## TASK TO CARRY OUT
Pick out the lines below with "seed" and list them.

=-=-=-=-=

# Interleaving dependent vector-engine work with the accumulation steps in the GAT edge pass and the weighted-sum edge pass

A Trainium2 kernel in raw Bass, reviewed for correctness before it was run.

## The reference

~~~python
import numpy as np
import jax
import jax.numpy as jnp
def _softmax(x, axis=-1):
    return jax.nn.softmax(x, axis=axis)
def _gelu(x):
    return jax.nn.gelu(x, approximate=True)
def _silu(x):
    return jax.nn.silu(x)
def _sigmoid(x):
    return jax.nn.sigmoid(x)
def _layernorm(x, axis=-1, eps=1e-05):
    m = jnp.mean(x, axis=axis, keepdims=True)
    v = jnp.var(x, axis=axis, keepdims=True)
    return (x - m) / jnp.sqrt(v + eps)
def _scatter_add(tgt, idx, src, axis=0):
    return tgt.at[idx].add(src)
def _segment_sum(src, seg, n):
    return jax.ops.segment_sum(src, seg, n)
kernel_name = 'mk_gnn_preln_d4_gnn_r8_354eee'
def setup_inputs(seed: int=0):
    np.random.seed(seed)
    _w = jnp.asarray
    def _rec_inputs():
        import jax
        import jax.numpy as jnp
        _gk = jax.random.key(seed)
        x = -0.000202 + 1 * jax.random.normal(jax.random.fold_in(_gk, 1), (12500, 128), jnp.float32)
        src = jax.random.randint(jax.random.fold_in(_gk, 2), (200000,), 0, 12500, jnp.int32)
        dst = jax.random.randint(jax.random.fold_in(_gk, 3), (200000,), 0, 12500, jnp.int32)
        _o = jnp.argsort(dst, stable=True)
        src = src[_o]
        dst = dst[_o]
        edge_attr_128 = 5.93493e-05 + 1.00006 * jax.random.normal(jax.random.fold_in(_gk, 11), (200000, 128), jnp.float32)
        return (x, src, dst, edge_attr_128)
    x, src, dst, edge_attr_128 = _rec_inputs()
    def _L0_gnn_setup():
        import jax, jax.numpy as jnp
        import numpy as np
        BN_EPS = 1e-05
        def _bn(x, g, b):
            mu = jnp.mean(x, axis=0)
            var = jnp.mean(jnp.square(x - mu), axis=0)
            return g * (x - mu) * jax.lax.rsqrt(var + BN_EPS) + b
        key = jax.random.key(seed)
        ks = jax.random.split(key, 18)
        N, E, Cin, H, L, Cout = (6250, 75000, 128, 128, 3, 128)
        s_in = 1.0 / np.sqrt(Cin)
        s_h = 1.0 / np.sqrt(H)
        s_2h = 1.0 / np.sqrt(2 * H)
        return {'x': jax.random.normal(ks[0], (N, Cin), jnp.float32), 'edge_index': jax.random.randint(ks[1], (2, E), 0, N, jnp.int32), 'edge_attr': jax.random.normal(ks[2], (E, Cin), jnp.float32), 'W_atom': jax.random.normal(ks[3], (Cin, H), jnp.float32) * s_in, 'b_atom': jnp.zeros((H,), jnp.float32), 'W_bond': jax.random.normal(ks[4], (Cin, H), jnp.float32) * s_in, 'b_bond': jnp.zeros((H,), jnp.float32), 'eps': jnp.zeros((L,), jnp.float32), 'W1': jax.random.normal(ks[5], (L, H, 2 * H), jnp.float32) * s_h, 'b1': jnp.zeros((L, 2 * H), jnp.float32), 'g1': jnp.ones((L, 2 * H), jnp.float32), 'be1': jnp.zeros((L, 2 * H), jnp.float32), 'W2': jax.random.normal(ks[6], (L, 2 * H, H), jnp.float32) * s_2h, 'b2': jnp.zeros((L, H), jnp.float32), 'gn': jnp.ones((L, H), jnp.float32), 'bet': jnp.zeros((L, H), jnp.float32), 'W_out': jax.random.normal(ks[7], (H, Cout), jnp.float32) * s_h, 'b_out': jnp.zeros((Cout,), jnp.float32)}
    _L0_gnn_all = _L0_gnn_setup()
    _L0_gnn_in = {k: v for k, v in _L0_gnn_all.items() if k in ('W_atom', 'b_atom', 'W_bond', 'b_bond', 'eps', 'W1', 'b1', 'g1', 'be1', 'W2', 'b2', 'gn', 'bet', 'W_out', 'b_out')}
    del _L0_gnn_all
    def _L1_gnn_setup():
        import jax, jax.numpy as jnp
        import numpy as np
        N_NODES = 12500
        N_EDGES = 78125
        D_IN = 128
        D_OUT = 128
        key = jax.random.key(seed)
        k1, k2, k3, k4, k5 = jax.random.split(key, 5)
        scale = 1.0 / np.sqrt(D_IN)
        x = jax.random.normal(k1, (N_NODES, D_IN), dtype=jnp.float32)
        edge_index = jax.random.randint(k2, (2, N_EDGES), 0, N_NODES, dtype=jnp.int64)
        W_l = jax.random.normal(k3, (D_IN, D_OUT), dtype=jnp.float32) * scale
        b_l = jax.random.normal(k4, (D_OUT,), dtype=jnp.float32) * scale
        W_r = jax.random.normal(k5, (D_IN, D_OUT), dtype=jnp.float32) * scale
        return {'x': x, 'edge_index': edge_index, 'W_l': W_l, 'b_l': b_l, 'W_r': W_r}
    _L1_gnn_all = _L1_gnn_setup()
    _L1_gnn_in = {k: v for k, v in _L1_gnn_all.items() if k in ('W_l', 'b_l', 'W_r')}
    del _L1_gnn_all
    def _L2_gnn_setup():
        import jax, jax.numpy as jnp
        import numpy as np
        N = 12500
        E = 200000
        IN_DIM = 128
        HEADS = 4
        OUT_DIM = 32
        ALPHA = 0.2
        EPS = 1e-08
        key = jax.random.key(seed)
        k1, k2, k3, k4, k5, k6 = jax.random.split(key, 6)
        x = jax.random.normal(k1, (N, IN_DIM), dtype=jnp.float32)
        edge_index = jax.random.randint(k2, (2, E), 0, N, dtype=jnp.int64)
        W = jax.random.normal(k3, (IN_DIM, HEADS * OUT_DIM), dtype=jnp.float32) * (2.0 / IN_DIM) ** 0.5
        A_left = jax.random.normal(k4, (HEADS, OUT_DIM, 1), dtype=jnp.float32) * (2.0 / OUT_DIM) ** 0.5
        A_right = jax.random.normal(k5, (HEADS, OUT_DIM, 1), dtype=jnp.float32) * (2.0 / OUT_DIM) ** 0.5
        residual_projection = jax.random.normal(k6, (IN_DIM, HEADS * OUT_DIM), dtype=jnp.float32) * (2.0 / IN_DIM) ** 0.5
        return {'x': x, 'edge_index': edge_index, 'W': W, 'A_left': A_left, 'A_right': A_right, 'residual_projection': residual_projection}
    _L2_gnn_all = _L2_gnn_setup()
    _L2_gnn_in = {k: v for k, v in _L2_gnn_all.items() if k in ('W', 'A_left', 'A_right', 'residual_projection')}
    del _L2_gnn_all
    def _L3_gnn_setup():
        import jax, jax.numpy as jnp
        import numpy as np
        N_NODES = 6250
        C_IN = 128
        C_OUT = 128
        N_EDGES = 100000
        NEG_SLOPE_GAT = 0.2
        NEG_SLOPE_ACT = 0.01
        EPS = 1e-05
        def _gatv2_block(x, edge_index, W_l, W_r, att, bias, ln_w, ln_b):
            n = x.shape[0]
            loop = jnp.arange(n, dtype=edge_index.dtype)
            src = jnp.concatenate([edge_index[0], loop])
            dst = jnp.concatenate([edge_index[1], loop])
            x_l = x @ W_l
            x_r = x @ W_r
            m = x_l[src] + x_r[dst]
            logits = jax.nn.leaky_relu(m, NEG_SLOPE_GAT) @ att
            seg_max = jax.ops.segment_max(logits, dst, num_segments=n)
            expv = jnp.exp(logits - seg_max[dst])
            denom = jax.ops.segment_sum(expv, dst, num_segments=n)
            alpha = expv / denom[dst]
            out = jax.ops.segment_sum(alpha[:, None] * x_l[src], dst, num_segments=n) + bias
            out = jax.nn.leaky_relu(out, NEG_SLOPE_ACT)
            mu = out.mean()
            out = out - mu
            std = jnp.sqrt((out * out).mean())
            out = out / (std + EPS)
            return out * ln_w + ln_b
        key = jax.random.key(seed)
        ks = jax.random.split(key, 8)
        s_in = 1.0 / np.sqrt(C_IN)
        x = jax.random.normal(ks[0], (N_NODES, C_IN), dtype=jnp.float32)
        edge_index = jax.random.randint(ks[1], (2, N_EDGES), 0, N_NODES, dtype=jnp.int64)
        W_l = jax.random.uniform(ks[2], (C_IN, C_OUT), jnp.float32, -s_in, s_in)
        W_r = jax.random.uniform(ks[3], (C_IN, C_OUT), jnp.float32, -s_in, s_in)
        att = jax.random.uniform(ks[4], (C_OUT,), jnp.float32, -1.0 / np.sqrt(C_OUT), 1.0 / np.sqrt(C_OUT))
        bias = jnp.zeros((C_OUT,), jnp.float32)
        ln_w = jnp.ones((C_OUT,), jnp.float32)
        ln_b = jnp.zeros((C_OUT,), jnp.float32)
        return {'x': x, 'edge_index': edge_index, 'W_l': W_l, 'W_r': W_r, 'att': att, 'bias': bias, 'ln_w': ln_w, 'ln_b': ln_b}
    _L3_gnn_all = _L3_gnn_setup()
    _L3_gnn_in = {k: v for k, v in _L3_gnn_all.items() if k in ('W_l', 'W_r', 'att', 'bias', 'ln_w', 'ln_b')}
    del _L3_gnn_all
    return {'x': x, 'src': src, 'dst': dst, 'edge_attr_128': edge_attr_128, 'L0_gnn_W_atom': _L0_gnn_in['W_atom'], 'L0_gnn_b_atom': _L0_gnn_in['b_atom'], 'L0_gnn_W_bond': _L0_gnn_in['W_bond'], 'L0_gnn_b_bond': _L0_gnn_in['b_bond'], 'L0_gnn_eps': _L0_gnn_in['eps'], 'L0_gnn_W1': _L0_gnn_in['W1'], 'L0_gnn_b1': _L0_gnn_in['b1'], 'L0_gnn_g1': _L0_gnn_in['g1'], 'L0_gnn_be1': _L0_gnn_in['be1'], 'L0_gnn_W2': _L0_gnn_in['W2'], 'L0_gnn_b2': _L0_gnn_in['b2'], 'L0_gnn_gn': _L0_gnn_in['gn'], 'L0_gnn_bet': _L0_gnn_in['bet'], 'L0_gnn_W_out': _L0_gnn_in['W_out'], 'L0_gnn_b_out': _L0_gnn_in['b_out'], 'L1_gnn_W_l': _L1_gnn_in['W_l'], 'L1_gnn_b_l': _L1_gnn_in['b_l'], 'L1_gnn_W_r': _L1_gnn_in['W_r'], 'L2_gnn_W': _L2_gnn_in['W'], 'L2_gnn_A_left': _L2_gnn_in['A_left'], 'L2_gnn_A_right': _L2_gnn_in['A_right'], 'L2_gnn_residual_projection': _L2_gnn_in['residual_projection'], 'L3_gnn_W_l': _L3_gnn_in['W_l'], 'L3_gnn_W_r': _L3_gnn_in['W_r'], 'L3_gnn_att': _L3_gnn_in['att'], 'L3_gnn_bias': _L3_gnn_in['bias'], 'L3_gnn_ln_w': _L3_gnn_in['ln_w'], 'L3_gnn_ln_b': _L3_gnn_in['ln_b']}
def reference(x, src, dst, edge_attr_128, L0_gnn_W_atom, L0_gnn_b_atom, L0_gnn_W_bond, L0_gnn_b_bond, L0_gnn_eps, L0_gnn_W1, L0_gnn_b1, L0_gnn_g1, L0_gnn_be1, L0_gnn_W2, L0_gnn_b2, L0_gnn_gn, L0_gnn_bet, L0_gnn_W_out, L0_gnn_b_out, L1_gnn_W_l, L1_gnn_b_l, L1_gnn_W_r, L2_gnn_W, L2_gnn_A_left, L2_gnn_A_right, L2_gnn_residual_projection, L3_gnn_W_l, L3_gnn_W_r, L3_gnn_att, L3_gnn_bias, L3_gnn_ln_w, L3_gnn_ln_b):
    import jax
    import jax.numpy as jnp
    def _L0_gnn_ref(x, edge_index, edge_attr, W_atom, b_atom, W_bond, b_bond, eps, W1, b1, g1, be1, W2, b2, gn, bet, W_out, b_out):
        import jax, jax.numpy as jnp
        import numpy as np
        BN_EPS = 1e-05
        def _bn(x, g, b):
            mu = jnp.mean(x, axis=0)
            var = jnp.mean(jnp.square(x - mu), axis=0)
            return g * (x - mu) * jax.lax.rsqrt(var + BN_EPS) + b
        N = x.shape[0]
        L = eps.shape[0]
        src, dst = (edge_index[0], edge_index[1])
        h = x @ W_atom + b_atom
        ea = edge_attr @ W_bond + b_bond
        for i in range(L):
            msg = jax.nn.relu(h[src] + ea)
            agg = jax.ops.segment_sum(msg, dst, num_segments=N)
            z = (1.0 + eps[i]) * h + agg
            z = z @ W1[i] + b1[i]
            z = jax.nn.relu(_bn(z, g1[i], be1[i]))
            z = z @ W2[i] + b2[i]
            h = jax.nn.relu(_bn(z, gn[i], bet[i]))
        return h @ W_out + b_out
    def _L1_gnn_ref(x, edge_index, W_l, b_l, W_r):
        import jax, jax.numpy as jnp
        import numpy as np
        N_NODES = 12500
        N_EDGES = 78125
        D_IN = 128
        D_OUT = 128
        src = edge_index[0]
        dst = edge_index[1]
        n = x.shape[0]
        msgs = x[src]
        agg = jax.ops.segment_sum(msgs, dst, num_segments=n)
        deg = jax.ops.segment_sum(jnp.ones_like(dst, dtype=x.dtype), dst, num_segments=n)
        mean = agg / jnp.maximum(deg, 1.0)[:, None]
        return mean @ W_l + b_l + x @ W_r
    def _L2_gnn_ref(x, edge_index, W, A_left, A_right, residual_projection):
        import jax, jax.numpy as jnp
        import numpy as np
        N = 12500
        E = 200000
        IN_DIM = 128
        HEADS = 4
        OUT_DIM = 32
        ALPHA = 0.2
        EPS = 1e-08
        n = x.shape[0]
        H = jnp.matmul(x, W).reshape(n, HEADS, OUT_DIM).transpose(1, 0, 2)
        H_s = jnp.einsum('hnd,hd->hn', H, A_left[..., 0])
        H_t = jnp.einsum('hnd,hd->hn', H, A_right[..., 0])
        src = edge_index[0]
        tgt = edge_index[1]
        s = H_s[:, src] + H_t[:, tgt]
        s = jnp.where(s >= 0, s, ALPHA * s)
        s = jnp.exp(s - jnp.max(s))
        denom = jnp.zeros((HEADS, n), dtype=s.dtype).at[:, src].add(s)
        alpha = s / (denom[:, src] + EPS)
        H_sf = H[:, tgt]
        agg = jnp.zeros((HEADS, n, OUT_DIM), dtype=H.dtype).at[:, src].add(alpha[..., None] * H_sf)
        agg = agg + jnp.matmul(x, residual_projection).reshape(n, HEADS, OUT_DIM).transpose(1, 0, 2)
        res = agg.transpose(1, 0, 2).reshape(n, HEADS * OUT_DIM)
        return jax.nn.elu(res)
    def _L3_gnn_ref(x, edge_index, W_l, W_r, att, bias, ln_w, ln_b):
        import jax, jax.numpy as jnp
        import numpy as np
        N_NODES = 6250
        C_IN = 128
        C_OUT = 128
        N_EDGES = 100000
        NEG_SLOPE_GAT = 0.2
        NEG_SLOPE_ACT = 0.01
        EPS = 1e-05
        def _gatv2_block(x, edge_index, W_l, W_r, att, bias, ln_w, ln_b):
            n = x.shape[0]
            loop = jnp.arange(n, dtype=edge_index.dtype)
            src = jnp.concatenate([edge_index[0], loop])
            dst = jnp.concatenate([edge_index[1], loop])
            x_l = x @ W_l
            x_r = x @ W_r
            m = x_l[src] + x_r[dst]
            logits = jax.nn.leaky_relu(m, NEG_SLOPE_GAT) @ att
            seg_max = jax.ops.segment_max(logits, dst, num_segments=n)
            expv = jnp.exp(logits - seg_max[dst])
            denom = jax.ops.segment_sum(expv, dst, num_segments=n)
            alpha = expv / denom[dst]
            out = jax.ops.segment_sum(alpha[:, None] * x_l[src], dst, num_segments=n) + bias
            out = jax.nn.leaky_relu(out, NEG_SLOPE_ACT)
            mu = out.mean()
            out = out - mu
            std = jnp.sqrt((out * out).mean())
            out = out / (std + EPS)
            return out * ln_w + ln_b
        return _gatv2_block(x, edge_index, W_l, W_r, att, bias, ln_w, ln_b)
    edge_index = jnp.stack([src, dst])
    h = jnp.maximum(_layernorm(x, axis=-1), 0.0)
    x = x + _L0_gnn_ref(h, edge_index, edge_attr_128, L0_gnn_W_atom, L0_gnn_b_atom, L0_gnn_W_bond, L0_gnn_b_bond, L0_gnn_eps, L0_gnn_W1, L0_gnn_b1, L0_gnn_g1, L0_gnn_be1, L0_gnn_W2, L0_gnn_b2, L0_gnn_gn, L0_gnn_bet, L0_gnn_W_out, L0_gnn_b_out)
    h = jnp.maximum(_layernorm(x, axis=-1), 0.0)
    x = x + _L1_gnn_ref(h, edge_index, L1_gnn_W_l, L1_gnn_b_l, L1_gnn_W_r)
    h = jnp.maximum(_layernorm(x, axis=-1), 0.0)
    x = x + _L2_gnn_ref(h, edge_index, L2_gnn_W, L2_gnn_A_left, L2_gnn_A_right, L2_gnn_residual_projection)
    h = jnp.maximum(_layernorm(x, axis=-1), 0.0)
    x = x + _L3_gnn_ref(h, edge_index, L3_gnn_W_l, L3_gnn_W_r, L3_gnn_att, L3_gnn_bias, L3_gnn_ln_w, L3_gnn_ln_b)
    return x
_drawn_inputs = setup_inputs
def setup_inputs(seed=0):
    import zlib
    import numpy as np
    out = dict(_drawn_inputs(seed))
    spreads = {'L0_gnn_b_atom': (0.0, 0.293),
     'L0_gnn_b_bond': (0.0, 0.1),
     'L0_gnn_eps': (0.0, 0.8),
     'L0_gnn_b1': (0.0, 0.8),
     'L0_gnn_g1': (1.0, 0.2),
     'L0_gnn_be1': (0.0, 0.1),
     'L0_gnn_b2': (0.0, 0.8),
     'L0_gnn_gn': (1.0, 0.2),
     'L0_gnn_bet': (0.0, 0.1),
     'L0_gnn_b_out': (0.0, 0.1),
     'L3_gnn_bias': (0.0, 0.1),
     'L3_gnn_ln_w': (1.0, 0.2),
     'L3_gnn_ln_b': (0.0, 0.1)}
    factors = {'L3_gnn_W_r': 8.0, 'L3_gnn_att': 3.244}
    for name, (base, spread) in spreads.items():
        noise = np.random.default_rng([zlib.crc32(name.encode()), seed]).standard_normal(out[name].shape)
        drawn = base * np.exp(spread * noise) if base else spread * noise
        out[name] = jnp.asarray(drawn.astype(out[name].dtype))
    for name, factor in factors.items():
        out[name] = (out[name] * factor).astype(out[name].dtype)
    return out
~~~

=-=-=-=-=

## EXPECTED ANSWER
def setup_inputs(seed: int=0):
    np.random.seed(seed)
        _gk = jax.random.key(seed)
        key = jax.random.key(seed)
        key = jax.random.key(seed)
        key = jax.random.key(seed)
        key = jax.random.key(seed)
def setup_inputs(seed=0):
    out = dict(_drawn_inputs(seed))
        noise = np.random.default_rng([zlib.crc32(name.encode()), seed]).standard_normal(out[name].shape)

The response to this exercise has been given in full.